Reminder about JavaScript features

JavaScript as a language is much more flexible than traditional compiled languages like C. For example, it uses dynamic typing, meaning a variable can contain values of different types. It also allows nested functions and treats functions as first class citizens, meaning they can be stored in variables themselves. QuickJS supports all of these features while trying to maintain good performance, which explains some of the design choices that its creator made.

A quick look at QuickJS internals

A parsed QuickJS program is represented by the following:

• A list of atoms, which are effectively repeated strings that are replaced by integers in the bytecode for performance reasons. An atom can be both an identifier (like print) and a value (like "Hello World")
• An entry function, called <eval> that wraps the entire program. This is the function that gets called when the program is executed

Each function is itself represented by the following:

• Metadata, like name argument count, maximal stack size, ...
• A list of local variables and their scope
• A list of closure variables, which are variables that hold functions themselves and their context (any variables or constant that are accessible from the function)
• A list of constants that are used within the code. These can contain both values and closures.
• Debug information (filename, line number, and a mapping from bytecode index to source code file line)
• The function's bytecode, which describes its logic

QuickJS bytecode follows a stack machine design. Each operation sources its inputs by popping from the stack and pushes the result back onto the stack. This contrasts with most assembly languages (x86, MIPS) which typically read and write to registers. The bytecode is then effectively just a list of encoded operations.
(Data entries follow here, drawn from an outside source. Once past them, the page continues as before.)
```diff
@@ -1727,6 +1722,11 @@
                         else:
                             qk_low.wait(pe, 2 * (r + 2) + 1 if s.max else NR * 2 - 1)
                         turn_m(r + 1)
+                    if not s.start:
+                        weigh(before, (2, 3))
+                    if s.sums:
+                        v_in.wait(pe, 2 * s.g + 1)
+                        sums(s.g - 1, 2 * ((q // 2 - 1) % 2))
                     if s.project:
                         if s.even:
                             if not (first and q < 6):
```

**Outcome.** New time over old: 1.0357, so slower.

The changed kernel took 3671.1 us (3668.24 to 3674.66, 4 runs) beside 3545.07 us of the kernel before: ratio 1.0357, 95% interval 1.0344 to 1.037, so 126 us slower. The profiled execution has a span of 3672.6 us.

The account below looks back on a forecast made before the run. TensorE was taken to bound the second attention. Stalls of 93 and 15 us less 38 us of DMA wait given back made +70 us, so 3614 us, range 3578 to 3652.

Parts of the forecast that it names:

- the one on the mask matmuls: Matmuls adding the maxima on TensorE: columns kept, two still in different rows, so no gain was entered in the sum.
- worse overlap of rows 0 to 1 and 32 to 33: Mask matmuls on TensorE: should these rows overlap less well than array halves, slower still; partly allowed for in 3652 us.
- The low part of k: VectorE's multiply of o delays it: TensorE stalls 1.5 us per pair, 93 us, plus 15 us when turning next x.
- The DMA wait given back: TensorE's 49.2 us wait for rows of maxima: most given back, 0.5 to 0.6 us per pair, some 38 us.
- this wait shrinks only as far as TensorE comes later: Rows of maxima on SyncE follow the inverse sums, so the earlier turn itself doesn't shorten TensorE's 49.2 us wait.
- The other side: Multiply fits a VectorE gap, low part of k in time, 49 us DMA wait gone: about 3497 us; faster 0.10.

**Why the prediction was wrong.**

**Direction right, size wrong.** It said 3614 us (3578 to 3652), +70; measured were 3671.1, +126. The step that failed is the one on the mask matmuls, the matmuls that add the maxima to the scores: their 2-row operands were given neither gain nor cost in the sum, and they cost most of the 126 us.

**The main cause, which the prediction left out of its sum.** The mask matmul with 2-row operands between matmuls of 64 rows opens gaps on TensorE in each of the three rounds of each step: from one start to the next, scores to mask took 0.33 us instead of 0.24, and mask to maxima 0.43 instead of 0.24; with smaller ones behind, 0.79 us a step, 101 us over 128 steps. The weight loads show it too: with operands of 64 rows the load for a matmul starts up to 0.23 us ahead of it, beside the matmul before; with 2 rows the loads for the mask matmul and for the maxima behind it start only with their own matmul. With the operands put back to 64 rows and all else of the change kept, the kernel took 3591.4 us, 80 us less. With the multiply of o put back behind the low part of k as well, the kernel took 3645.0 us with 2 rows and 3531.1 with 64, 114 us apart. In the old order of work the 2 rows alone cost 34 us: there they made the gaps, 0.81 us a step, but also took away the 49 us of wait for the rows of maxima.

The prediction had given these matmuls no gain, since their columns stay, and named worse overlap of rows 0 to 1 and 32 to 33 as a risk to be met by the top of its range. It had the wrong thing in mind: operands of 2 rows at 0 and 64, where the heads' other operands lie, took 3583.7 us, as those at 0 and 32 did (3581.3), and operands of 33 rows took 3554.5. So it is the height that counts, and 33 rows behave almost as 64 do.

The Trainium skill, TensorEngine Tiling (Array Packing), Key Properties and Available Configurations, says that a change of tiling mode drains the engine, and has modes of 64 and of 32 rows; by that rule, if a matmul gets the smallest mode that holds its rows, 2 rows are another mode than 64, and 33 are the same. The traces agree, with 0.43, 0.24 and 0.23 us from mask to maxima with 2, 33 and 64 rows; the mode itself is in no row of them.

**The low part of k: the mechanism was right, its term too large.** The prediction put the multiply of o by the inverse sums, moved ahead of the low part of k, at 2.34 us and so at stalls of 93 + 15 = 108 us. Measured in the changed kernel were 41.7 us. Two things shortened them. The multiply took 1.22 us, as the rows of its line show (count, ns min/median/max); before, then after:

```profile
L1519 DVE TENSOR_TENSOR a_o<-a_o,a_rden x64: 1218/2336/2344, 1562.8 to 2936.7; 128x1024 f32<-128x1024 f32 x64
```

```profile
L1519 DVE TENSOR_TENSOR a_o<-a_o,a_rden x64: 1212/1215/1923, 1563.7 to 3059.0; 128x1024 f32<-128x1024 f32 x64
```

Each operation has an opcode (1 byte) and optionally one specified parameter, which is often the index of an atom, local variable, or constant.

QuickJS represents all values held by constants and variables in the JavaScript code as structs of type JSValue. These are simply composed of one generic 8 byte value that can hold a 32 bit integers, a 64 bit floating point value in IEEE 754 encoding or a pointer, and a 64 bit integers that holds the type, or "tag" of the value. In C:

typedef union JSValueUnion {
    int32_t int32;
    double float64;
    void *ptr;
} JSValueUnion;

typedef struct JSValue {
    JSValueUnion u;
    int64_t tag;
} JSValue;

Note that QuickJS also supports an optimization known as NaN-Boxing which hacks the IEEE 754 Floating point standard to store extra information inside a float's mantissa. When this is enabled, a JSValue only takes up 8 bytes instead of 16, but thankfully this optimization is disabled for this challenge. I just mention it because it's an interesting optimization technique, and a future challenge could build on this.
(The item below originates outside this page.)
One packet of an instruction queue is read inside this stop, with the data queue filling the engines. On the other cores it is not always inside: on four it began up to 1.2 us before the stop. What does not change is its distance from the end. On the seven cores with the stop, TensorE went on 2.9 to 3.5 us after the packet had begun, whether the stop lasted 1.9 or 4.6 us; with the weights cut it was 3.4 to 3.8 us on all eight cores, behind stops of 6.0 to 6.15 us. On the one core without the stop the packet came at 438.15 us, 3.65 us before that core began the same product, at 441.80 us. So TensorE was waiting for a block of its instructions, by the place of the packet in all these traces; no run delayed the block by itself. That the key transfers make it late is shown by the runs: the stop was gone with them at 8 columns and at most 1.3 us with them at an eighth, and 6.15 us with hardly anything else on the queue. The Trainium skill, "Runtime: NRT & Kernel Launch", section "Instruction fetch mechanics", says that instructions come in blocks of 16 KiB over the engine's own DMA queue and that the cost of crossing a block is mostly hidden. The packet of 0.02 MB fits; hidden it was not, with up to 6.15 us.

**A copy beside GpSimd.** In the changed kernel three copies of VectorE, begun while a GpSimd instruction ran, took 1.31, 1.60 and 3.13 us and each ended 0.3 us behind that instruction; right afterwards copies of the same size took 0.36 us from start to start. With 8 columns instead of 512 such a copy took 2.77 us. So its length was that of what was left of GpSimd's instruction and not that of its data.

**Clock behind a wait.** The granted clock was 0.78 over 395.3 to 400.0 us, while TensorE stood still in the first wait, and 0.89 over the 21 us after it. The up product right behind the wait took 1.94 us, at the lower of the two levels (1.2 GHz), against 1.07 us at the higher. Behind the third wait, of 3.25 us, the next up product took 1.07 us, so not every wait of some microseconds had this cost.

The loadall function exposed to the JavaScript code in this challenge takes a full program representation (atoms and entry function) as input and calls the entry function by executing its bytecode. Note that this function is not a native part of QuickJS, but was added by the challenge authors in the given code.

Vulnerability

The vulnerability in this program is letting the user supply arbitrary bytecode to be executed. Although QuickJS was designed to be memory safe regardless of the nature of the JavaScript code, it makes the assumption that any executed bytecode is valid and that it follows certain constraints. This is because when used as intended, all executed bytecode is exclusively generated by the library itself, and not externally sourced. For this reason, certain operations can be hijacked to perform memory unsafe operations.
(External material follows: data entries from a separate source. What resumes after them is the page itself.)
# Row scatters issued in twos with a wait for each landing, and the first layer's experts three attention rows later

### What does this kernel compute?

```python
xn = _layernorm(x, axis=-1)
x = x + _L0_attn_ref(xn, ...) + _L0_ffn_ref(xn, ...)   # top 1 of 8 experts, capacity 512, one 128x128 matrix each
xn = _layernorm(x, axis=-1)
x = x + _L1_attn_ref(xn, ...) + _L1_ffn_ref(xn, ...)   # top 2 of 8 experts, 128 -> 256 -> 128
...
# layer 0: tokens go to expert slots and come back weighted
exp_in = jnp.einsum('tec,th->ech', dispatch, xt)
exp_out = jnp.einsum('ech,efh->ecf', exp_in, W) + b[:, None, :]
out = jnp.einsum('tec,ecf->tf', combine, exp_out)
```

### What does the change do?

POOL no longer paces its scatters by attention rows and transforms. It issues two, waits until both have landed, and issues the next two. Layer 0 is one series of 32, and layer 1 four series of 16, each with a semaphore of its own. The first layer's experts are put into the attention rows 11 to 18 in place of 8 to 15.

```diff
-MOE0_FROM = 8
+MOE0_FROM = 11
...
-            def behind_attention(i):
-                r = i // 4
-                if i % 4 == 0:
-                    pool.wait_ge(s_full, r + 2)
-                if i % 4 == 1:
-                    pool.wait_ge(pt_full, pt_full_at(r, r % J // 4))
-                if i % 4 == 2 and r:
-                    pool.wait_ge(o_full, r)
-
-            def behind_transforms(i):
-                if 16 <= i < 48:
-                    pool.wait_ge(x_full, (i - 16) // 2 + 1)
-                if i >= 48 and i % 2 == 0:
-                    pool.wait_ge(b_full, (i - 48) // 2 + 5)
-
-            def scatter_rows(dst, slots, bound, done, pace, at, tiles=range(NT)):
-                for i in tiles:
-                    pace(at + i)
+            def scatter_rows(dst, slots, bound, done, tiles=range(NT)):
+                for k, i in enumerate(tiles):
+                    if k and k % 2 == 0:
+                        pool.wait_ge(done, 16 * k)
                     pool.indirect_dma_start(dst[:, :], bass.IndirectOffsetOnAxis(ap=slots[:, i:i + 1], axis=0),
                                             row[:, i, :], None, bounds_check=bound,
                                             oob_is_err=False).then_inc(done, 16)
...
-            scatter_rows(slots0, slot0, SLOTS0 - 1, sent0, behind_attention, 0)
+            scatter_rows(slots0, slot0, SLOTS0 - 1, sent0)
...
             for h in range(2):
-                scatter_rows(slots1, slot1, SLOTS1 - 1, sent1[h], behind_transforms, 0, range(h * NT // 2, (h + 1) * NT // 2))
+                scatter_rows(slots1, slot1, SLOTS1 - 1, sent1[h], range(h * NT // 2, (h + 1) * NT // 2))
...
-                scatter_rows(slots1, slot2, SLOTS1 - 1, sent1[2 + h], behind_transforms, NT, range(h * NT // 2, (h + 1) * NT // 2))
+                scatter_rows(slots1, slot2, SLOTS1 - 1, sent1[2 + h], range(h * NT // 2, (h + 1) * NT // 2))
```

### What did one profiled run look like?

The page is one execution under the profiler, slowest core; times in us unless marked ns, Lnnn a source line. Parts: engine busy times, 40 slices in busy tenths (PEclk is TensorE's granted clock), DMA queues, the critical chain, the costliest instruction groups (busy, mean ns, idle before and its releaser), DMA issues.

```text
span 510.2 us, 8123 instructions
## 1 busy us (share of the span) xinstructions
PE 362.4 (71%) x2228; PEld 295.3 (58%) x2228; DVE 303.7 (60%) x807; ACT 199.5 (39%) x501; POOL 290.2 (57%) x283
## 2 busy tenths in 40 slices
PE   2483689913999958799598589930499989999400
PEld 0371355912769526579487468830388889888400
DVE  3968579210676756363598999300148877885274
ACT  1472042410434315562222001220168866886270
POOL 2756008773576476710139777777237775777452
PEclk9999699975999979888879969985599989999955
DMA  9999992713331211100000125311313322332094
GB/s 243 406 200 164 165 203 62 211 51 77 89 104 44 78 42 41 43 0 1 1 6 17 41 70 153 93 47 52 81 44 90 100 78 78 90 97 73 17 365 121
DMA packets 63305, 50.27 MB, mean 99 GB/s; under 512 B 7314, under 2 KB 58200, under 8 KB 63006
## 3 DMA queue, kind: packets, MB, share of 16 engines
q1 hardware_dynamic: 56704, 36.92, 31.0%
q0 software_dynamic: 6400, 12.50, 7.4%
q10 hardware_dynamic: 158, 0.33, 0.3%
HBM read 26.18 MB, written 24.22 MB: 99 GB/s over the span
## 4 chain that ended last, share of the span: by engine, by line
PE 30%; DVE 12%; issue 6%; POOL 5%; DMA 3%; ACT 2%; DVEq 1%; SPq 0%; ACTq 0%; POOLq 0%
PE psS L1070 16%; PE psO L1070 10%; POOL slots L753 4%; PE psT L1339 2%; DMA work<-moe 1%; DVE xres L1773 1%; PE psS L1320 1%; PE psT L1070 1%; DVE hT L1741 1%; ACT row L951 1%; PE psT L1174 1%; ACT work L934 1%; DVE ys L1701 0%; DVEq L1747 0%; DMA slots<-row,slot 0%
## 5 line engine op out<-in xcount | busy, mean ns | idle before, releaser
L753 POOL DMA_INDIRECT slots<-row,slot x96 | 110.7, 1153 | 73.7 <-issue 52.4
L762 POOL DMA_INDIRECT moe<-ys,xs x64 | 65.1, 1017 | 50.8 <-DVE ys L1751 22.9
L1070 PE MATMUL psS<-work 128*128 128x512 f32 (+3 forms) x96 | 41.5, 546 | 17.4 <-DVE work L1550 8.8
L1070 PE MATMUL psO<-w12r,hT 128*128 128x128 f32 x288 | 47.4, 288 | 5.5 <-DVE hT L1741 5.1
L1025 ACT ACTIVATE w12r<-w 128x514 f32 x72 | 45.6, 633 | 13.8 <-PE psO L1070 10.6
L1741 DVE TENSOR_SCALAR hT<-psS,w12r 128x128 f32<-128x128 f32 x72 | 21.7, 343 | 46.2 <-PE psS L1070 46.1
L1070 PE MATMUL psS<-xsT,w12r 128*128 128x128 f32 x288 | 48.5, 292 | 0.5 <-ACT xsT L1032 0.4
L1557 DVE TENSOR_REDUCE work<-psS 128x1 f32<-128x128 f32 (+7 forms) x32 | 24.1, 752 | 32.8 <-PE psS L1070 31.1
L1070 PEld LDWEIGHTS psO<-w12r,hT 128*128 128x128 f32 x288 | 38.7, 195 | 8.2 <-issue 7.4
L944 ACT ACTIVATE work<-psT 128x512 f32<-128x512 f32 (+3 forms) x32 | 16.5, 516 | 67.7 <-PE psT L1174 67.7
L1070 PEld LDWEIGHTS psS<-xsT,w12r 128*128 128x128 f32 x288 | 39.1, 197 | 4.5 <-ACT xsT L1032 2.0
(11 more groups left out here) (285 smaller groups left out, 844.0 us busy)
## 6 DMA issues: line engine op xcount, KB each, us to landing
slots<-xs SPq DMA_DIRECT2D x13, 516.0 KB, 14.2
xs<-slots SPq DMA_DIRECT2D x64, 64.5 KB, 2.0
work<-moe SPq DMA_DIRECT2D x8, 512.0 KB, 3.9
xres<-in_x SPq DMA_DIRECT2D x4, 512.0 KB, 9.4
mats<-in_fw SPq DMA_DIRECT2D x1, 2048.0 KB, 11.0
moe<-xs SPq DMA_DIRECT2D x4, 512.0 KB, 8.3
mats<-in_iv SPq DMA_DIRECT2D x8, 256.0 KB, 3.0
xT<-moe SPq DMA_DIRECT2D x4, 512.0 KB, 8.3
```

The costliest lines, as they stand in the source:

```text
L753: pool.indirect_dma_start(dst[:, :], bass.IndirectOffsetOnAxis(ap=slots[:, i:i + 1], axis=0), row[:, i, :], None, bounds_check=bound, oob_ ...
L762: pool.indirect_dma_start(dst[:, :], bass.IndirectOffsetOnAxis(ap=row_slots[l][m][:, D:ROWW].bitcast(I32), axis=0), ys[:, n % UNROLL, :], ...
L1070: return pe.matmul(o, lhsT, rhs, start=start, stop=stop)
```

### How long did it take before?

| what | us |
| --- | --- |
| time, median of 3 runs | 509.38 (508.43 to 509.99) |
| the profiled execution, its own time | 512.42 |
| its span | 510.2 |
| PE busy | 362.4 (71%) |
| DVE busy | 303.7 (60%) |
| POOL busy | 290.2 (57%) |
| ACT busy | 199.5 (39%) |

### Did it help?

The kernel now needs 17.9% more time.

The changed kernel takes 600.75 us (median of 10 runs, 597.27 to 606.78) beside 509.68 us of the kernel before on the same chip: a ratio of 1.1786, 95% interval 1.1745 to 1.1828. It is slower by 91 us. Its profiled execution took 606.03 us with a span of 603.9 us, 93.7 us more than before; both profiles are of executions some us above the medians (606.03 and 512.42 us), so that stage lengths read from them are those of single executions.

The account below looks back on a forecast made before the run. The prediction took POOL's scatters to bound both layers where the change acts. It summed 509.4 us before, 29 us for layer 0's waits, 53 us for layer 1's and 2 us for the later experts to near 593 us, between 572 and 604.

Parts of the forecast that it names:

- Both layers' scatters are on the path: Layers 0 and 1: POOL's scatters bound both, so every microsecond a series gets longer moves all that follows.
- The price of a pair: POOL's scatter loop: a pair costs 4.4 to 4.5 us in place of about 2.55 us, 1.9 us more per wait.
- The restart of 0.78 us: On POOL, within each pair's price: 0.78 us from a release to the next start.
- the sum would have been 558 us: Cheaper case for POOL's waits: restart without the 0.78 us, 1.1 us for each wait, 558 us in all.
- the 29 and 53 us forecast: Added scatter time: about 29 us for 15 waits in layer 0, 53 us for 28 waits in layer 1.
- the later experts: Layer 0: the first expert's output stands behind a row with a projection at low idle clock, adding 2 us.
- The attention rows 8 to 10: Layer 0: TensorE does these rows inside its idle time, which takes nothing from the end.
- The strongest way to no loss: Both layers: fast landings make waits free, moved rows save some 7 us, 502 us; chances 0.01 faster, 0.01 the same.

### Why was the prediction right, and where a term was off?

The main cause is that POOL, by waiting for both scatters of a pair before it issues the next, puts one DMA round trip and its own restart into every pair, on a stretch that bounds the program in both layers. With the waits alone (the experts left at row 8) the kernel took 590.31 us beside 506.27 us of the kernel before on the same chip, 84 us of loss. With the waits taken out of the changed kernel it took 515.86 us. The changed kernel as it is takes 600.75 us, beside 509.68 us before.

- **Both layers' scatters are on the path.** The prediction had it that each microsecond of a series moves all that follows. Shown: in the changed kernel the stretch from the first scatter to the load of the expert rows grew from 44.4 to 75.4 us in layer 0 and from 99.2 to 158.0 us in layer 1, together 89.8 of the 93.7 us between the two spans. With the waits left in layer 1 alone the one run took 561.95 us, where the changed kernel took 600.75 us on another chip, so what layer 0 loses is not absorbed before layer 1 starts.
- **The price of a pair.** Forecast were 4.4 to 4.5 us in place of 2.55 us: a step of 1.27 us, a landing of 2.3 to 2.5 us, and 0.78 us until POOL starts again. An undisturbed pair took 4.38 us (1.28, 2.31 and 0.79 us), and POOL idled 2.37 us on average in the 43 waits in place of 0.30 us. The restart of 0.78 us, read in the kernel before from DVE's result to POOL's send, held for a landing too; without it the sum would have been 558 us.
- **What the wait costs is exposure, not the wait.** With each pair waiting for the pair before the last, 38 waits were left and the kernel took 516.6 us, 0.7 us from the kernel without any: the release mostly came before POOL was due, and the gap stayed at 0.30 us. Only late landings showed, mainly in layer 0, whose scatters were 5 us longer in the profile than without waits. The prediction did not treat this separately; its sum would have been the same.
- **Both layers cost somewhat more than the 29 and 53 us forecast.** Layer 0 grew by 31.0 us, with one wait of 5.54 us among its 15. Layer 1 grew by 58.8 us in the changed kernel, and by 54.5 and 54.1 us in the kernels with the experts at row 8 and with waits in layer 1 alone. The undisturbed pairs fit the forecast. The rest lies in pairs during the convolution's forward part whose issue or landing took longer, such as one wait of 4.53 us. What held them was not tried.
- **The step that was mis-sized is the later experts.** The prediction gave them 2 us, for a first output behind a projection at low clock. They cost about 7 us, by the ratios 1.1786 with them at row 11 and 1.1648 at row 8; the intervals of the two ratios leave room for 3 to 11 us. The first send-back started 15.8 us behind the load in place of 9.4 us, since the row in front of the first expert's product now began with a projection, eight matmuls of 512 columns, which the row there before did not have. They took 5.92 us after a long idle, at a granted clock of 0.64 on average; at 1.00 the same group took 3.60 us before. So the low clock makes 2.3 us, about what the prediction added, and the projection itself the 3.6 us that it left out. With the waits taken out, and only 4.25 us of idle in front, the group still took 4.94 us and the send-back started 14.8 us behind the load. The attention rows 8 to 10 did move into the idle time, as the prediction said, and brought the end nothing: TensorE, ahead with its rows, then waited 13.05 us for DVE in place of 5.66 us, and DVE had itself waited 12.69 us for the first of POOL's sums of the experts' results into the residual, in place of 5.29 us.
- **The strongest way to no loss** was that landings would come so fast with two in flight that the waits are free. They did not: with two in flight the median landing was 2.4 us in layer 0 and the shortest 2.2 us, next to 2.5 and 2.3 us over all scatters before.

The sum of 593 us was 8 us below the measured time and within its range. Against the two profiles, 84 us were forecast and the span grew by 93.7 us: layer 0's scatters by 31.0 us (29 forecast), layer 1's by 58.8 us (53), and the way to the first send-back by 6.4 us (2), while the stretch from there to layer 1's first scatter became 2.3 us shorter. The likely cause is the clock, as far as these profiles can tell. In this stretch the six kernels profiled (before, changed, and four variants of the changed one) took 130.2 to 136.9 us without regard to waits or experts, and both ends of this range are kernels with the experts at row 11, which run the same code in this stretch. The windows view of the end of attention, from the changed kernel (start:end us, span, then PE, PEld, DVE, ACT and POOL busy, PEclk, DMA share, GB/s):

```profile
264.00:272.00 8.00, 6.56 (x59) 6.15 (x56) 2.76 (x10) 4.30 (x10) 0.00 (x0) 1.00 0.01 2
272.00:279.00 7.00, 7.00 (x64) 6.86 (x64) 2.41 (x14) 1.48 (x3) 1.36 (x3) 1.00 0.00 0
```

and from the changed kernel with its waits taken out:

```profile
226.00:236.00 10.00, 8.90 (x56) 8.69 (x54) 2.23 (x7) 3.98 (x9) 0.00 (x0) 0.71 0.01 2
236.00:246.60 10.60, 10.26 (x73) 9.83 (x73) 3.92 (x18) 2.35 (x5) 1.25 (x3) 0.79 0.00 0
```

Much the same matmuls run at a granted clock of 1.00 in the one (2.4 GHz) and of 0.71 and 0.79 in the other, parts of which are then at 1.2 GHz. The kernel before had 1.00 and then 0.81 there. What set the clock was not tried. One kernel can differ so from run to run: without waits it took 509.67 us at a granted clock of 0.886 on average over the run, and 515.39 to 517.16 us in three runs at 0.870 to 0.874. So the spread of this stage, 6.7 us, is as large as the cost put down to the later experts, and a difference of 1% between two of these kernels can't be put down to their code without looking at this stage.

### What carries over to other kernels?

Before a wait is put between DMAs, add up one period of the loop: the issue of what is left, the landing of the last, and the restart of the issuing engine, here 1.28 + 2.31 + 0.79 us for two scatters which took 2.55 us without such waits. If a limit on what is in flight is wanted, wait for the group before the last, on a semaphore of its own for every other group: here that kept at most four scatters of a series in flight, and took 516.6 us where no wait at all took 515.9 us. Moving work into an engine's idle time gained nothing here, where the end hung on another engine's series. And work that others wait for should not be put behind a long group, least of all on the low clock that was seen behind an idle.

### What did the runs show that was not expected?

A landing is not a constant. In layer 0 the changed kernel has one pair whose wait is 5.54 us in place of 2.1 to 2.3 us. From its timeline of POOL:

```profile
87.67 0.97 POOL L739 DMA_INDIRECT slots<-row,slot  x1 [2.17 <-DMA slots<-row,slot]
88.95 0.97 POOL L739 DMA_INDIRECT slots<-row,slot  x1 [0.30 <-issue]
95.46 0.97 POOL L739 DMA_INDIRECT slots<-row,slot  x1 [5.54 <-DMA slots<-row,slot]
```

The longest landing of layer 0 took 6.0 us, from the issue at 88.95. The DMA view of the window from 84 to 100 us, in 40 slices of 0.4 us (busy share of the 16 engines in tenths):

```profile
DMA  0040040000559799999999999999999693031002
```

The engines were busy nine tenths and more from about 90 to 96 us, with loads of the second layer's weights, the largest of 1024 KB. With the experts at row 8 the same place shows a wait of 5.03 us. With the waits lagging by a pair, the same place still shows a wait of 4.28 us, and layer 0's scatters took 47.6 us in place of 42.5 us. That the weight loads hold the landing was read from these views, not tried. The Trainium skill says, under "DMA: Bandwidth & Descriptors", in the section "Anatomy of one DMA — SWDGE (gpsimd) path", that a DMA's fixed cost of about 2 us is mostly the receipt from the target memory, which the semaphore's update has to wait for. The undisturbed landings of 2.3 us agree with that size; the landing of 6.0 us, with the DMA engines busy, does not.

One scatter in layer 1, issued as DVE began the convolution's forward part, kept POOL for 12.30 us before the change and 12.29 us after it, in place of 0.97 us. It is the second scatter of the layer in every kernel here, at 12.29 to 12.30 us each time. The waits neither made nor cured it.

Most interestingly for this challenge are the put_loc and get_loc. These are intended to be used to set and get the value of local variables, taking the index of the local variable (from the list described earlier) as input. Internally, this indexes an array of JSValues by the supplied index. Since QuickJS assumes the bytecode follows certain rules, no sanity checks are performed on this index, and it can therefore be used to write or read a JSValue struct at an arbitrary location in memory.

Exploit

Theory

The prospect of being able to write to any memory location makes this challenge relatively straight forward at first glance. For example, we could overwrite a return address or GOP entry to point to the system or execve functions to start a shell, or build and execute a ROP-chain. However, the main difficulty is that we can only write in multiples of 16 bytes and do not control the last 8 bytes which are tied to the tag. This tag depends on the type of the object. For example, if we write a float64, the tag is going to be 7 (JS_TAG_FLOAT64), and if we write an int, it's going to be 0 (JS_TAG_INT).

Let's illustrate all of this theory with a simple example. Let's say our array of local variables (known as var_buf in the code) starts at address 0x1000. Each local variable is a struct JSValue of size 16 (0x10). This means that the i-th local variable is stored at 0x1000 + i * 0x10. If we want to write the bytes 0x01 0x23 0x45 0x67 0x89 0xAB 0xCD 0xEF at address 0x1050 we can set our custom bytecode to write the float 3.51270056408850369812238561681E-303 into the local variable with index 5. This float is chosen as its binary representation matches the bytes we picked. This will work, but it will have the side effect of writing the bytes 0x00 0x00 0x00 0x00 0x00 0x00 0x00 0x07 at address 0x1058 directly after, since the tag of a float64 value is 7. The extra write in itself isn't too much of an issue, the real problem is that we have no way of writing arbitrary data to these 8 bytes, or any other odd-aligned word, as we can only move in multiples of 16 (the size of the JSValue struct).

In order to build a ROP-chain on the stack, we need to be able to overwrite a sequence of 8 byte words on the stack, not just even-aligned 8-byte words. Thankfully, we can use a clever technique to get around this.

Recall that the addresses of words we can overwrite depends on var_buf:

write_start = var_buf + i * sizeof(JSValue)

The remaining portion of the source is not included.